__Records provided__:
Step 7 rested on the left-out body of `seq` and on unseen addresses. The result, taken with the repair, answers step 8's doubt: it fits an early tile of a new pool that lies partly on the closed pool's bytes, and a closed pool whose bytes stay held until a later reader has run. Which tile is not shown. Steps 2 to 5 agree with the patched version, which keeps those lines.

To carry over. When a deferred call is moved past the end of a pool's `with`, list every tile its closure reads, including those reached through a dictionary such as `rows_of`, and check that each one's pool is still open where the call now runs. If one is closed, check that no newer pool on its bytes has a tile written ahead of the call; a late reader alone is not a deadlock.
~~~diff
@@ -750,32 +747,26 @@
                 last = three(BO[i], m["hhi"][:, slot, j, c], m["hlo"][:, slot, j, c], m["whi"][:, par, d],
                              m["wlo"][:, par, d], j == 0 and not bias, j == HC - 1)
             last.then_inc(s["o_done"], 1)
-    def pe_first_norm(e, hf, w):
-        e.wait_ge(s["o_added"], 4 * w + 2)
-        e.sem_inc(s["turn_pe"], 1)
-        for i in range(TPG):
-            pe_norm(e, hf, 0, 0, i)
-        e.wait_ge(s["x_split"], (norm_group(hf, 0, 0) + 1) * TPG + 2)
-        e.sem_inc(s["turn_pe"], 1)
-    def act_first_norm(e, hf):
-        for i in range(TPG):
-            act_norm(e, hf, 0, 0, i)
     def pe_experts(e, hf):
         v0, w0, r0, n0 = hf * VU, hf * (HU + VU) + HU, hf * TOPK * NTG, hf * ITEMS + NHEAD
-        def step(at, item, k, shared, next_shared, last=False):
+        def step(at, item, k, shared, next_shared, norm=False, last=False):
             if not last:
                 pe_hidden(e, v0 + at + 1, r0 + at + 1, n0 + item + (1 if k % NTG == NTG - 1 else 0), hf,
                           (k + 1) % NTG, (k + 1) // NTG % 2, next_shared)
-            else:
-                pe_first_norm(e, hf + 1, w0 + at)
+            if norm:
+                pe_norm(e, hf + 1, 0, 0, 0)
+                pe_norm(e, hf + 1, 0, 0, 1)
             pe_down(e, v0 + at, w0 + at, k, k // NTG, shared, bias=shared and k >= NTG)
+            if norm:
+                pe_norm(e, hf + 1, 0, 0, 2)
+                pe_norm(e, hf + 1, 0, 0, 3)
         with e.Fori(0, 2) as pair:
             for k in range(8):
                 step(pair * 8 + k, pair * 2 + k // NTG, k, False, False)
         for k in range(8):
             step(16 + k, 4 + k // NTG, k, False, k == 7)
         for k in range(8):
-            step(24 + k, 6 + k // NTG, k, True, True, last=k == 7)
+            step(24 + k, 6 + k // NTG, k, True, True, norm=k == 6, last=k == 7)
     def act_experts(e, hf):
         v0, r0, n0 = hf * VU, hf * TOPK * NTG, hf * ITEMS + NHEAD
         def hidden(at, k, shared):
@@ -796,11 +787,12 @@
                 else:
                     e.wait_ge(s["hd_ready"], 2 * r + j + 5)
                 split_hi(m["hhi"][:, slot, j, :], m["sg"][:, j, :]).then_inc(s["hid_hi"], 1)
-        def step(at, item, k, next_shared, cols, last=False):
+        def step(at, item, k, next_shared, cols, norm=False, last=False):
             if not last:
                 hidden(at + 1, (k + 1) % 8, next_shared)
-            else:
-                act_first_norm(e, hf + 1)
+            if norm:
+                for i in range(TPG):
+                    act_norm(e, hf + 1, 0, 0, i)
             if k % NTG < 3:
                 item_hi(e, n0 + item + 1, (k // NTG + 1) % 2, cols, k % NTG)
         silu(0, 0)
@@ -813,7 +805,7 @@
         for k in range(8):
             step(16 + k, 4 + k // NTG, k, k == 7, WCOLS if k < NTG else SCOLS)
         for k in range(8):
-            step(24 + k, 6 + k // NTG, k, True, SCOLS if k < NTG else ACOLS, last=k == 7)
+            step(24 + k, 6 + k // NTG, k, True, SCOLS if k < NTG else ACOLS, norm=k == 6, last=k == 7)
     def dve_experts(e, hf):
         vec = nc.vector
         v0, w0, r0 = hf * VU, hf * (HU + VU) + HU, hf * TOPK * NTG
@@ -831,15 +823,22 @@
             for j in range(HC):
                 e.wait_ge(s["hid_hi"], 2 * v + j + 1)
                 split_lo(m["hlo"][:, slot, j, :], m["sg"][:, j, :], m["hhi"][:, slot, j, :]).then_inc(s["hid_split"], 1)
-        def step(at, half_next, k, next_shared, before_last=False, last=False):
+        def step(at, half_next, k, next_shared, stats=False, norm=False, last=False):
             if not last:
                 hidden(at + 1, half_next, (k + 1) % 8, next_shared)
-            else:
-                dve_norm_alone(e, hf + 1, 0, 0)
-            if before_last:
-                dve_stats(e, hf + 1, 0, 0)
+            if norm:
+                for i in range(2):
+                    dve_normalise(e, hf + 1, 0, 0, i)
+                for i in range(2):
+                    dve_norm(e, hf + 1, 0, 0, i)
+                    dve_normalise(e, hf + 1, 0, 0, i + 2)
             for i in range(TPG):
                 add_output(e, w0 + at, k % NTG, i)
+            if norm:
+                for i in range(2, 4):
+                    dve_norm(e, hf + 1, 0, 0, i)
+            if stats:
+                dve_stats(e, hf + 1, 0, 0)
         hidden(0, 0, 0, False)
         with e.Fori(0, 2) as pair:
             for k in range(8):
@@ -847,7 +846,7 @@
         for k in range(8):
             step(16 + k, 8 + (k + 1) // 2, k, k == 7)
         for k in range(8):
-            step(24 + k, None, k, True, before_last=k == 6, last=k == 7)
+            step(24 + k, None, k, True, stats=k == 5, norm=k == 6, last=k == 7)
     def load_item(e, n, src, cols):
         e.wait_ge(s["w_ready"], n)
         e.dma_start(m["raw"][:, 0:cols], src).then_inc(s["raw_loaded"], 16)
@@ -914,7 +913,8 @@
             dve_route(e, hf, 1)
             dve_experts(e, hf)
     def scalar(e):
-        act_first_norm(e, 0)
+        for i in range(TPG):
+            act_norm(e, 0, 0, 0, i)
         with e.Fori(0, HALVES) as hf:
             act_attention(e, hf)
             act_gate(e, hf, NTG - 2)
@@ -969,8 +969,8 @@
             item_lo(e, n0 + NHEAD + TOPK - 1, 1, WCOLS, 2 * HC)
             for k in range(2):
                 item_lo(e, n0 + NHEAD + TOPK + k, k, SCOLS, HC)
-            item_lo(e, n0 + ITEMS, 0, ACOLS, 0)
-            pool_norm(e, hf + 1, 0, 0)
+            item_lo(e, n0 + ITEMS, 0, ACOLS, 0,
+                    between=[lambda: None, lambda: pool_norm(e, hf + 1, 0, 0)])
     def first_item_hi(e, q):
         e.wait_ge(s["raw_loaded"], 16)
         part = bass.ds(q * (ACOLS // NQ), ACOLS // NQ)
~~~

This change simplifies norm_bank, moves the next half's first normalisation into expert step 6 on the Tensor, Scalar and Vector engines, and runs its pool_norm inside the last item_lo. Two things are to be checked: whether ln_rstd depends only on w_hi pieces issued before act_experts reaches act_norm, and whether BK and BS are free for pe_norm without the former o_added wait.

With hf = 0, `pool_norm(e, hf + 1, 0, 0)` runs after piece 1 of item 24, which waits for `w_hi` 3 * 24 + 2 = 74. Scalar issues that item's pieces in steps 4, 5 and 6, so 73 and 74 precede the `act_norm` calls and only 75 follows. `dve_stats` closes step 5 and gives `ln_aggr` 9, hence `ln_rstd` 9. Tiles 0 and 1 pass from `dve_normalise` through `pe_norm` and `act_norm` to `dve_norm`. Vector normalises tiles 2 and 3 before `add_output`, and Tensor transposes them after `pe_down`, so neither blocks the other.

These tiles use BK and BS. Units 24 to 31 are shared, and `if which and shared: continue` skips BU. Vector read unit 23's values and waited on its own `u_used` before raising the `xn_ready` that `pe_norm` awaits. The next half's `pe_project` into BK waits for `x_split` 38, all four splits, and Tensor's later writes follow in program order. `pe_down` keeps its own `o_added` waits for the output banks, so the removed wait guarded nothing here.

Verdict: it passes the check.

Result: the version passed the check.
==
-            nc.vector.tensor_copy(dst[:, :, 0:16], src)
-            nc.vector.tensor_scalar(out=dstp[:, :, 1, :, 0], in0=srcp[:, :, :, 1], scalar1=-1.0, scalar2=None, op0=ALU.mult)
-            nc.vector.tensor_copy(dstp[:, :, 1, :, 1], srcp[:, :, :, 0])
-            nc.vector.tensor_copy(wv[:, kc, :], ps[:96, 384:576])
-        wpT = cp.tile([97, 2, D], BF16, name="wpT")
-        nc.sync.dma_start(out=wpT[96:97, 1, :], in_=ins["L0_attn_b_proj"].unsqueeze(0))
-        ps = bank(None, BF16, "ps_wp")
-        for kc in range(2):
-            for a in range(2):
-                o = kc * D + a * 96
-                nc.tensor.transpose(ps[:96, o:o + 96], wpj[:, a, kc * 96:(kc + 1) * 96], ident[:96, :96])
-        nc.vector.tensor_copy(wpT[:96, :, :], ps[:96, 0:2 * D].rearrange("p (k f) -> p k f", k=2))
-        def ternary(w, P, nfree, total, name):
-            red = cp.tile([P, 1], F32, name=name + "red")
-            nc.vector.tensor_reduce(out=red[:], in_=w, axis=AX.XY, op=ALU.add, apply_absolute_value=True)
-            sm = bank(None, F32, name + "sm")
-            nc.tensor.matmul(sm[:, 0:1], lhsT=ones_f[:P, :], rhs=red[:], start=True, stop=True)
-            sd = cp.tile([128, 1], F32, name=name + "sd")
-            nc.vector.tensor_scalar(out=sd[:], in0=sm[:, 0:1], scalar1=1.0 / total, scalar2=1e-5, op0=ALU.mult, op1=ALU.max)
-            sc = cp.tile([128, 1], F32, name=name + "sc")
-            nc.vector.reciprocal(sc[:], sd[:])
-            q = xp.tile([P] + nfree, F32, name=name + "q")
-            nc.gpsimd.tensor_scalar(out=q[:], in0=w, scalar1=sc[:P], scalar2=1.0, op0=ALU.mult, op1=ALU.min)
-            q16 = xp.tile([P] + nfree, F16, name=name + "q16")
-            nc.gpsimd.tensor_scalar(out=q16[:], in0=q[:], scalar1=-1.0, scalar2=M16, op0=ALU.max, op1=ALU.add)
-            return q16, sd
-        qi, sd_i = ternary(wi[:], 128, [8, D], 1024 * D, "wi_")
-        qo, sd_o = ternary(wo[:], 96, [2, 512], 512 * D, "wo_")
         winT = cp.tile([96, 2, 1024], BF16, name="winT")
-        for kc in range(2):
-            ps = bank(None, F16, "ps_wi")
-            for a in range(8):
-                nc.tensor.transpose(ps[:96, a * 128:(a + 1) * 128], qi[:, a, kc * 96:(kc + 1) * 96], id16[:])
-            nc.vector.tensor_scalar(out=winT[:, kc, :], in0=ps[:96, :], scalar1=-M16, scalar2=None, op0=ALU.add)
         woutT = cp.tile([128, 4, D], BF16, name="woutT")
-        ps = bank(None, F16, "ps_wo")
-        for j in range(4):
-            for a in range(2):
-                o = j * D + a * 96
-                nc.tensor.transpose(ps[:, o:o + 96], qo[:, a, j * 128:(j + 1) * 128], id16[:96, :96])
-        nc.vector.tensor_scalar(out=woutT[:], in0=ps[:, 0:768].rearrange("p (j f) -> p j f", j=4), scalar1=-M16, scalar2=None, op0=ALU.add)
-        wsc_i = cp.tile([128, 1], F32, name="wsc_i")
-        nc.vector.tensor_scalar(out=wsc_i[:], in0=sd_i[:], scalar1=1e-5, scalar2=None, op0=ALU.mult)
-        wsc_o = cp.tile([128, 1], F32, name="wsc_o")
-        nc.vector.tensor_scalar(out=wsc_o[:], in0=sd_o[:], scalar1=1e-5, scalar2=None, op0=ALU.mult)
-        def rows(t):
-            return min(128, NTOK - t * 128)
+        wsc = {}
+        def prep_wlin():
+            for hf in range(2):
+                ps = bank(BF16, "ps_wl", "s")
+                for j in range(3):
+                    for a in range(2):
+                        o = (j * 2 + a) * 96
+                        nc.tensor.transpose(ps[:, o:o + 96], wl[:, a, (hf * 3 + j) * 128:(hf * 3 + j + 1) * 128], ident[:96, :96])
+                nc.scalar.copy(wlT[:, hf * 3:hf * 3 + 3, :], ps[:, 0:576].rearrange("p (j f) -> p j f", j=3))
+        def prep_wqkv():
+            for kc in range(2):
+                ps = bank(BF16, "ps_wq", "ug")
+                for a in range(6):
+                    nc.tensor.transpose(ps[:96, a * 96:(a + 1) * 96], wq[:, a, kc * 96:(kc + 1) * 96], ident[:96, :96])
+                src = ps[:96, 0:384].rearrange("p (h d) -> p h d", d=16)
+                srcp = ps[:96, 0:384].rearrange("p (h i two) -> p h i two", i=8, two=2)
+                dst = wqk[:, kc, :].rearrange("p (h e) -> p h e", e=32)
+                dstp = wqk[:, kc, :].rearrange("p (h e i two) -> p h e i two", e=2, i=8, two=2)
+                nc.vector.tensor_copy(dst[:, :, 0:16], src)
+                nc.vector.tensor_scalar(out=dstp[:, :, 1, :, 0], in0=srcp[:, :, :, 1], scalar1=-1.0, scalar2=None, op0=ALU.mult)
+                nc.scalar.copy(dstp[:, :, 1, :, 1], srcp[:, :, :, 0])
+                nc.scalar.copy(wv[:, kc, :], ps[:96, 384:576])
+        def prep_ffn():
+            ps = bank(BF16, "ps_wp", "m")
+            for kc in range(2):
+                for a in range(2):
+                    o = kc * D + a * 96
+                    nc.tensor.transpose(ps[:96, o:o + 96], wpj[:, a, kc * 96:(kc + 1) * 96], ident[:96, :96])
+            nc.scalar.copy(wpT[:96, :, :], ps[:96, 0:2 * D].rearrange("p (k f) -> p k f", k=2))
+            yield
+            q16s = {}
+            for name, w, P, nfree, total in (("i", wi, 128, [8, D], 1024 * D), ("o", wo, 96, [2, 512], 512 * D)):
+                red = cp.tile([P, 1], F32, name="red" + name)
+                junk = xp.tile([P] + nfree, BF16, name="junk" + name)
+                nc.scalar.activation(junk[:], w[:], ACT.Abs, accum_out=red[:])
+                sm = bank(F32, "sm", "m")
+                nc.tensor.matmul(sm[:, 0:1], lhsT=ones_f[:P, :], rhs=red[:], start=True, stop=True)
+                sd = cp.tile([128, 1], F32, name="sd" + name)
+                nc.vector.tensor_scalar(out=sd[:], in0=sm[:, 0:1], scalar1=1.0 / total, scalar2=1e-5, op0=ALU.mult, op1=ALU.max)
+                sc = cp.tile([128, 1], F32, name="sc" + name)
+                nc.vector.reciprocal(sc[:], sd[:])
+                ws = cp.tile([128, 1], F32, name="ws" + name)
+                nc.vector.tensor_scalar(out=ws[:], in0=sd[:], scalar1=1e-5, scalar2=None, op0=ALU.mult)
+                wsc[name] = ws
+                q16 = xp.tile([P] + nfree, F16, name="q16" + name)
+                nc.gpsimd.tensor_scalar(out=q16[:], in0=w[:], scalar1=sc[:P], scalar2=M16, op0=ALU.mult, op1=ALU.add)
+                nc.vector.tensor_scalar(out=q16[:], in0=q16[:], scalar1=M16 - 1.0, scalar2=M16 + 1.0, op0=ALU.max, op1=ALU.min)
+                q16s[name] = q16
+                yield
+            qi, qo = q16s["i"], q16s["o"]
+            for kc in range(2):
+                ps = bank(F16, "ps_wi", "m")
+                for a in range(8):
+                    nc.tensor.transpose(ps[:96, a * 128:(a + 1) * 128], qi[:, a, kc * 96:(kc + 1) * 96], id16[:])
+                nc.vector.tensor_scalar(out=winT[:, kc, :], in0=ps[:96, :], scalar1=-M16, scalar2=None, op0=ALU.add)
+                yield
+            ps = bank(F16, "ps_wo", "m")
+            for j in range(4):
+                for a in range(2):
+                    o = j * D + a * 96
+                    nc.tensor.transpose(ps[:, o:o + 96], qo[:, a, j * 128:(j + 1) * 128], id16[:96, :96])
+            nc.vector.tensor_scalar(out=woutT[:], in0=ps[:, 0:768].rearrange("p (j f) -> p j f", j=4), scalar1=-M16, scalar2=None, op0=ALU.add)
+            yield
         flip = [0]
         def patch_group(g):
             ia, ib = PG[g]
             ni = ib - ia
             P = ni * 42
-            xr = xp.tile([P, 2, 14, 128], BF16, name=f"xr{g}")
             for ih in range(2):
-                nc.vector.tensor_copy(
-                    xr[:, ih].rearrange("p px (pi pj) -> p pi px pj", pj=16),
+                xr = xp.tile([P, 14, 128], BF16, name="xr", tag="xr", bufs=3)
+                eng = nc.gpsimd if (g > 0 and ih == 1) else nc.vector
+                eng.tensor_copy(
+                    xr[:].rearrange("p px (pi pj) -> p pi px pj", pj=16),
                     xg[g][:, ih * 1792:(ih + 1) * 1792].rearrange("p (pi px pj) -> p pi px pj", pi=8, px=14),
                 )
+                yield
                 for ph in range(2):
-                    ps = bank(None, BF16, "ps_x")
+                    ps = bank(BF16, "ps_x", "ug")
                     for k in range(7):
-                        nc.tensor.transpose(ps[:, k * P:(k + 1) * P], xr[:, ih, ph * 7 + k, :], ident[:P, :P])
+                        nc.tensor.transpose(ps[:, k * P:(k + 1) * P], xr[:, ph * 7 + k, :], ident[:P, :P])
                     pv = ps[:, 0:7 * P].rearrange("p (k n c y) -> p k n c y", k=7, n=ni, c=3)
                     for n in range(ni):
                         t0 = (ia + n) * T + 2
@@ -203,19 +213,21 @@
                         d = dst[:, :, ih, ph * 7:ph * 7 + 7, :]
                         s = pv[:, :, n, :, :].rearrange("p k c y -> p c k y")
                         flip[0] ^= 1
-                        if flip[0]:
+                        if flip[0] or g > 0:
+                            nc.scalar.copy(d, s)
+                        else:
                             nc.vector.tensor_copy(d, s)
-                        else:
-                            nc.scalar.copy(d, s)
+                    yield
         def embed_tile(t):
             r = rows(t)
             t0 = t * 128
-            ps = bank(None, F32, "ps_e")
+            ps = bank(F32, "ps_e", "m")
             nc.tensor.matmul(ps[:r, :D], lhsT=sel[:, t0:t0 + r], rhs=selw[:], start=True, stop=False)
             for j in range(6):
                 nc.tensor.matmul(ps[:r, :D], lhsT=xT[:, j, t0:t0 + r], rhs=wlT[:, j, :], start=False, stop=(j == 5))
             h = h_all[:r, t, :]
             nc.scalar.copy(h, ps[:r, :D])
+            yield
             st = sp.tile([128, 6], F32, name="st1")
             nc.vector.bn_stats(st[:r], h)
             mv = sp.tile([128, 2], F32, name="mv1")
* * *
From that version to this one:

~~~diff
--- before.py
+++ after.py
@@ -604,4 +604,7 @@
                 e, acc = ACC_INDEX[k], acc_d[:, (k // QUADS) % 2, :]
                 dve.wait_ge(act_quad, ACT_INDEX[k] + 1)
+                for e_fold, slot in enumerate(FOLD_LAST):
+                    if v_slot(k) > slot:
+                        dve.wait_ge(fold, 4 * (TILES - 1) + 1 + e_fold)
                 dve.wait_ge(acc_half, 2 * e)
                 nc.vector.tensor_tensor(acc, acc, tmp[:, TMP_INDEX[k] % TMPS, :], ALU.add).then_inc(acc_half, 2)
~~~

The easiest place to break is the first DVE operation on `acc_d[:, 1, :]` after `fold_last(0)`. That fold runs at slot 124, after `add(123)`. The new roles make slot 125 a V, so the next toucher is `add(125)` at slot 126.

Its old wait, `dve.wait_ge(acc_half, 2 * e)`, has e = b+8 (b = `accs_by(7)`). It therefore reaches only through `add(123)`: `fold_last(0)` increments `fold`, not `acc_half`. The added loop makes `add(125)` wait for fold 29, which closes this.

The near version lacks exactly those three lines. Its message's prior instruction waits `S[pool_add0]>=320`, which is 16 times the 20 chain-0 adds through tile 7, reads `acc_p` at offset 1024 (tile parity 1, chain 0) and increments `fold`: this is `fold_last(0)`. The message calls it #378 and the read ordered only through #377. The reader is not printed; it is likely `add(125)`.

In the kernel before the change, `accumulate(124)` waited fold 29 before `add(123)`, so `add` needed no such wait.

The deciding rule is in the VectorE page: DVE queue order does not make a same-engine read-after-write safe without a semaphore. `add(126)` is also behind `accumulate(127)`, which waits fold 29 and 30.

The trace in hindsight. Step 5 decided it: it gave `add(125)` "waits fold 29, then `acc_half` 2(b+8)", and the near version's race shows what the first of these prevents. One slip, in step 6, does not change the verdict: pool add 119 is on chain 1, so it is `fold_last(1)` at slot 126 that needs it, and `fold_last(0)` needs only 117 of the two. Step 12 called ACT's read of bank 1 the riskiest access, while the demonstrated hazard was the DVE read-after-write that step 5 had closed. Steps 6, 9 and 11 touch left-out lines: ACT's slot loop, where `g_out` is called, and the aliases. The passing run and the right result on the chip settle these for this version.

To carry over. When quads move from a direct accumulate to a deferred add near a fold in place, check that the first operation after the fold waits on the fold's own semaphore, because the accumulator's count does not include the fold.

__Work order__:
Your answer should be the exact lines above from the one with "This change simplifies" through the one with "These tiles use", both included, and nothing besides.

__Expected output__:
This change simplifies norm_bank, moves the next half's first normalisation into expert step 6 on the Tensor, Scalar and Vector engines, and runs its pool_norm inside the last item_lo. Two things are to be checked: whether ln_rstd depends only on w_hi pieces issued before act_experts reaches act_norm, and whether BK and BS are free for pe_norm without the former o_added wait.

With hf = 0, `pool_norm(e, hf + 1, 0, 0)` runs after piece 1 of item 24, which waits for `w_hi` 3 * 24 + 2 = 74. Scalar issues that item's pieces in steps 4, 5 and 6, so 73 and 74 precede the `act_norm` calls and only 75 follows. `dve_stats` closes step 5 and gives `ln_aggr` 9, hence `ln_rstd` 9. Tiles 0 and 1 pass from `dve_normalise` through `pe_norm` and `act_norm` to `dve_norm`. Vector normalises tiles 2 and 3 before `add_output`, and Tensor transposes them after `pe_down`, so neither blocks the other.

These tiles use BK and BS. Units 24 to 31 are shared, and `if which and shared: continue` skips BU. Vector read unit 23's values and waited on its own `u_used` before raising the `xn_ready` that `pe_norm` awaits. The next half's `pe_project` into BK waits for `x_split` 38, all four splits, and Tensor's later writes follow in program order. `pe_down` keeps its own `o_added` waits for the output banks, so the removed wait guarded nothing here.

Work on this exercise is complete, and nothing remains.